Collected data entries
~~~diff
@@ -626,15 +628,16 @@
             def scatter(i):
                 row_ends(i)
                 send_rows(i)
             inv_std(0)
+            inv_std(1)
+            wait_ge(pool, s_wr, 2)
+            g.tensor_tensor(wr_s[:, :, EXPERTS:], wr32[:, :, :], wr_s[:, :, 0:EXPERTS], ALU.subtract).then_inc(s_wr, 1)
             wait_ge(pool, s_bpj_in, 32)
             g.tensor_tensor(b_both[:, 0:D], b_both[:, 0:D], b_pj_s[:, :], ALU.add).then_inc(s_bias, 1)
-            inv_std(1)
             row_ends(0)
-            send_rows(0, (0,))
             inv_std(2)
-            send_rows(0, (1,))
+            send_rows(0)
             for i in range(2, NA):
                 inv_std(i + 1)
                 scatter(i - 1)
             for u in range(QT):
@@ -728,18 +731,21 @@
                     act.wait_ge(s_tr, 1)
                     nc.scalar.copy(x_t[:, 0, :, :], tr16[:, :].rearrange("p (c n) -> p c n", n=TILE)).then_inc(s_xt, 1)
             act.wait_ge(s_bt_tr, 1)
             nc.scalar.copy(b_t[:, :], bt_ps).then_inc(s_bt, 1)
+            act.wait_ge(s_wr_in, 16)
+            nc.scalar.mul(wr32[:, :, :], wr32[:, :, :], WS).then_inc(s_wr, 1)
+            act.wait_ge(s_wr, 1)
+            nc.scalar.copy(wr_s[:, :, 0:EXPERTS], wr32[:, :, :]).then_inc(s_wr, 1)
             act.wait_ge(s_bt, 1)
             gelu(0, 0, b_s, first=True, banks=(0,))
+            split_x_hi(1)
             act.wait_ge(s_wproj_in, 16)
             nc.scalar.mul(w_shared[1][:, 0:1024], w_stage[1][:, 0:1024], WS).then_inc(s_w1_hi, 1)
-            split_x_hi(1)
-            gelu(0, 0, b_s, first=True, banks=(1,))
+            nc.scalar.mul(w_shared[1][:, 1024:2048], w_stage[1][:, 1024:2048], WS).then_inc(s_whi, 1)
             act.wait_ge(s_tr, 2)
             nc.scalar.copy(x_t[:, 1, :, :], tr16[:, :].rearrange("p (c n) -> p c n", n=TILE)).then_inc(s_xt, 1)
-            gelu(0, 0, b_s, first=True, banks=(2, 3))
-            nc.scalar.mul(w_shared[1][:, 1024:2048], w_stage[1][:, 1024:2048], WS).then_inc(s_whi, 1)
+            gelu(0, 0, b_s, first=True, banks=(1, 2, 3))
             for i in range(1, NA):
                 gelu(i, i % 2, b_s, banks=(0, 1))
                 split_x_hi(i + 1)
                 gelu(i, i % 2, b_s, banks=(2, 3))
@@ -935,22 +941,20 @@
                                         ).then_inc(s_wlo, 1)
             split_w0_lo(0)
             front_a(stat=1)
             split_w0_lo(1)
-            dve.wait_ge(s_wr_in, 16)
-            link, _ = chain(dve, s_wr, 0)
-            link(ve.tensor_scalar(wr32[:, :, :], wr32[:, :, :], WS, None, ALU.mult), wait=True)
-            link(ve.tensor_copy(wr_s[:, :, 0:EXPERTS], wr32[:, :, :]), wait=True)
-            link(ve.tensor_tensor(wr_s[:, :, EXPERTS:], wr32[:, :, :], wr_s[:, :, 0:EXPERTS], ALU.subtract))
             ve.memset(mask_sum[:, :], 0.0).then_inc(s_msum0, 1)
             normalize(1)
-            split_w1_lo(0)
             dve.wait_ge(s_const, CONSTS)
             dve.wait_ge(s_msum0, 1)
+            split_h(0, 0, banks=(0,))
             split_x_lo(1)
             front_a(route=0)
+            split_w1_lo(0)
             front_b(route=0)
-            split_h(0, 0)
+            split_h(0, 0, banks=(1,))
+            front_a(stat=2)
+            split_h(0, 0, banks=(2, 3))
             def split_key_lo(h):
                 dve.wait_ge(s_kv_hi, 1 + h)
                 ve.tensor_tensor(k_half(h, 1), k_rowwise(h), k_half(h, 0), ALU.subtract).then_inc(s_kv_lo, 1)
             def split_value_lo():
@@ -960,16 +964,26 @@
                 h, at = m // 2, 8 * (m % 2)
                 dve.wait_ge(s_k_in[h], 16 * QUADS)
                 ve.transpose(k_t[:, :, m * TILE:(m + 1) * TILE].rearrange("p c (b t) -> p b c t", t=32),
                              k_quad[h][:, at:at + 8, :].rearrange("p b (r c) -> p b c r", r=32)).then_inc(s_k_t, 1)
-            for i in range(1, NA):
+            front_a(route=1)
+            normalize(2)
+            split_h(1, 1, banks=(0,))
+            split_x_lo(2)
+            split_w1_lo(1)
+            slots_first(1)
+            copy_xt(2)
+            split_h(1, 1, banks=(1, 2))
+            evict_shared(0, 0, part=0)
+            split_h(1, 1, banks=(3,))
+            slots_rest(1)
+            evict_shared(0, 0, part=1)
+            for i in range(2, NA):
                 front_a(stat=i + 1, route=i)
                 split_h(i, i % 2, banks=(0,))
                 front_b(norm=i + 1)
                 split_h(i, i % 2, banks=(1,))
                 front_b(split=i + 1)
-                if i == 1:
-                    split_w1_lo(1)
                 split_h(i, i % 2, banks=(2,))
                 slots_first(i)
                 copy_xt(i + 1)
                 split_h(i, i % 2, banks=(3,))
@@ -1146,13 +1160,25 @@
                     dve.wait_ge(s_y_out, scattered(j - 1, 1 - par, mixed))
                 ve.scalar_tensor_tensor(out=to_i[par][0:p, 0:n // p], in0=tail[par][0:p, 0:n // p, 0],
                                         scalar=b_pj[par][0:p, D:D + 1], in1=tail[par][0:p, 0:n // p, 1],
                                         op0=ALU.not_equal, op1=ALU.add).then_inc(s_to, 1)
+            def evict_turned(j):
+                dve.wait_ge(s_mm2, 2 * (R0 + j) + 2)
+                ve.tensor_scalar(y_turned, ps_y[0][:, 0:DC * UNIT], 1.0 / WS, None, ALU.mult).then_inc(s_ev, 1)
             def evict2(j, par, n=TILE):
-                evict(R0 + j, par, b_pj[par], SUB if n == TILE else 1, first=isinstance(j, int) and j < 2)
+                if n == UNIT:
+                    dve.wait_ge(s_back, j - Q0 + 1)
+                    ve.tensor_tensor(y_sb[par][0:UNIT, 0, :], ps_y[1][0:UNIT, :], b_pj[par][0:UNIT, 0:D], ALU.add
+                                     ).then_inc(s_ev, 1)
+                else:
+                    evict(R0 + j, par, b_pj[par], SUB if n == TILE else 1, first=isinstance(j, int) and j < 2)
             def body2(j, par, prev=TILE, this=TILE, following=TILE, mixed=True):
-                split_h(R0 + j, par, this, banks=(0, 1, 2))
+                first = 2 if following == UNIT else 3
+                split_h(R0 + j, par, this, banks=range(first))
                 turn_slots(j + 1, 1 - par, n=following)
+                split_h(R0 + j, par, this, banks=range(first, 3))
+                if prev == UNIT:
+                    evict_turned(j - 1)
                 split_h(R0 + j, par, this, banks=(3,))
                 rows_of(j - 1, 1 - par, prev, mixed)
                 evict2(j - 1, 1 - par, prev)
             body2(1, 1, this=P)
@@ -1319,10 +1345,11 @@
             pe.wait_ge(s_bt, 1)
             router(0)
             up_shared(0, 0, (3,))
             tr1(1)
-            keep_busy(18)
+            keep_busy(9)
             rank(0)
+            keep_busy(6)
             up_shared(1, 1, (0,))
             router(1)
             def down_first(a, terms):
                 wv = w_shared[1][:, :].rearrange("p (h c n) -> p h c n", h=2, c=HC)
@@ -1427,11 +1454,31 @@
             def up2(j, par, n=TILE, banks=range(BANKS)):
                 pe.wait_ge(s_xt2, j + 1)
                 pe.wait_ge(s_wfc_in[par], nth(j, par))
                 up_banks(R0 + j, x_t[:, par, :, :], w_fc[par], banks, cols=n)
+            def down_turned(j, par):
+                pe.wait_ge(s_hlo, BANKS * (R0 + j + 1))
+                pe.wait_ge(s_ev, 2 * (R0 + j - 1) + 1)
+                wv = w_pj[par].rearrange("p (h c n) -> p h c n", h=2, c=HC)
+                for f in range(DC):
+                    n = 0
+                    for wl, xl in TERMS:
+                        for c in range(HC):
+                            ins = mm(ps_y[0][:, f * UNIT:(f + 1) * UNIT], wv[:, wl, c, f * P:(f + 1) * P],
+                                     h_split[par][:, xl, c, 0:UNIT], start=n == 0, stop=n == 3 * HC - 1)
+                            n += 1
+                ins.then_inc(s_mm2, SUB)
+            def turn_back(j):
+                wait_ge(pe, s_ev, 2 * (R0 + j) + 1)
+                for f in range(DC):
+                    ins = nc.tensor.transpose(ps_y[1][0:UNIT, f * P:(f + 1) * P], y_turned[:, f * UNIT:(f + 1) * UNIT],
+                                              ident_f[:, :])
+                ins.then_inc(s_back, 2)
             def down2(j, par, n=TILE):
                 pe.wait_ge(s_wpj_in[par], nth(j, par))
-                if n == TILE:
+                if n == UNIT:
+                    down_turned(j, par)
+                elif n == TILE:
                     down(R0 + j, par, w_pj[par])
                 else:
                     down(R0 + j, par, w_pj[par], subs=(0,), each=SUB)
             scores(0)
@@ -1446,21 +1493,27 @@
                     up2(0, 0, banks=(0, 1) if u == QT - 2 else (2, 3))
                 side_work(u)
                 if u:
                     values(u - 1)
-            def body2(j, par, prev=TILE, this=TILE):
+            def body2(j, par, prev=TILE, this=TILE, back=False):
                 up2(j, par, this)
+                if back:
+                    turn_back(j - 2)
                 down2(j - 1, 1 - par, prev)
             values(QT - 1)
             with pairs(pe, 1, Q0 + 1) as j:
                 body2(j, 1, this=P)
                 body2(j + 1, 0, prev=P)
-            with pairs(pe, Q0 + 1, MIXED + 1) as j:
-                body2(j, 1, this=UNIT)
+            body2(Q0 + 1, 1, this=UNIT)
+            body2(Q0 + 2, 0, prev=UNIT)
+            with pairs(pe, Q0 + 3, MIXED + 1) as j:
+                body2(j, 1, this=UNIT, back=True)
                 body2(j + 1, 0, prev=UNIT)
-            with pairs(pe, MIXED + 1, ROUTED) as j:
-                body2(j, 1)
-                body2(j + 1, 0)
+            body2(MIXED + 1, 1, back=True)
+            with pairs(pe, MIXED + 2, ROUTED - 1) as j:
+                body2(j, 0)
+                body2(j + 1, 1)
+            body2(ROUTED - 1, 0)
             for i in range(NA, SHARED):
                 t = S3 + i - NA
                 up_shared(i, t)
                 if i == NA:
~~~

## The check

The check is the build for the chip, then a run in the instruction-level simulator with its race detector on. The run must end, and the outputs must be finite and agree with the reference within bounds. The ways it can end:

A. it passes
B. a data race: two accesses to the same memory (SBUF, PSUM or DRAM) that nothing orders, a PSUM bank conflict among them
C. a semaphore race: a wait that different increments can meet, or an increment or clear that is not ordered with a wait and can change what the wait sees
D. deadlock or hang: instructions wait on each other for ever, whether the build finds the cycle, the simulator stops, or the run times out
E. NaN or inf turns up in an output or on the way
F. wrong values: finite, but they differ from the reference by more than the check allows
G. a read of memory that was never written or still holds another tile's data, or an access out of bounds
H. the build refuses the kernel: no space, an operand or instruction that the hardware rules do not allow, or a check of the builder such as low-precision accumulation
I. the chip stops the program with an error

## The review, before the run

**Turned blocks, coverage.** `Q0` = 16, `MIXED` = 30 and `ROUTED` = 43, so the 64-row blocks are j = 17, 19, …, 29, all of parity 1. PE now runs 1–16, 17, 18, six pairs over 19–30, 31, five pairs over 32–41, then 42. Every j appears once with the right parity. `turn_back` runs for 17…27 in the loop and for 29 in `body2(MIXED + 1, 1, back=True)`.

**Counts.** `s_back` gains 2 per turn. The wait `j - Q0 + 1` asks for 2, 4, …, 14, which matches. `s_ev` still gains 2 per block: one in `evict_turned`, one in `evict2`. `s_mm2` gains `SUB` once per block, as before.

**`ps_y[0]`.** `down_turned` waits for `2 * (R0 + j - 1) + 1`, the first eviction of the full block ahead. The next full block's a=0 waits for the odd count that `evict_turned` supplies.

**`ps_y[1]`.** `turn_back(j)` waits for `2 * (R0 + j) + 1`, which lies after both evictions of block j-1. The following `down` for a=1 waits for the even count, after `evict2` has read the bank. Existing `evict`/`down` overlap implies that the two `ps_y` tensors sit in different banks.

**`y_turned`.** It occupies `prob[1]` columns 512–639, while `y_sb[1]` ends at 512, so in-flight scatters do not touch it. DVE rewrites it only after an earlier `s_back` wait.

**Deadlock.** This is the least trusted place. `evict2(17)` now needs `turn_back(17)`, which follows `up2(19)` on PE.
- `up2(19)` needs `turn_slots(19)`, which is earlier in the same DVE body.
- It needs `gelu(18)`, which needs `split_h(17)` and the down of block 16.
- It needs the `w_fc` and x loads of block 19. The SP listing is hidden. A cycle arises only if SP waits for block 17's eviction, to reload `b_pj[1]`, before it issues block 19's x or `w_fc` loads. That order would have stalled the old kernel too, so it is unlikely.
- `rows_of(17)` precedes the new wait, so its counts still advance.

→ **WHAT YOU HAVE TO DO**
Look above for the line containing "scatter(i - 1)" and the line containing "wr32[:, :, :]).then_inc(s_wr, 1)". Transcribe both, with the lines between them, exactly.

→ **YOUR SOLUTION**
                 scatter(i - 1)
             for u in range(QT):
@@ -728,18 +731,21 @@
                     act.wait_ge(s_tr, 1)
                     nc.scalar.copy(x_t[:, 0, :, :], tr16[:, :].rearrange("p (c n) -> p c n", n=TILE)).then_inc(s_xt, 1)
             act.wait_ge(s_bt_tr, 1)
             nc.scalar.copy(b_t[:, :], bt_ps).then_inc(s_bt, 1)
+            act.wait_ge(s_wr_in, 16)
+            nc.scalar.mul(wr32[:, :, :], wr32[:, :, :], WS).then_inc(s_wr, 1)
+            act.wait_ge(s_wr, 1)
+            nc.scalar.copy(wr_s[:, :, 0:EXPERTS], wr32[:, :, :]).then_inc(s_wr, 1)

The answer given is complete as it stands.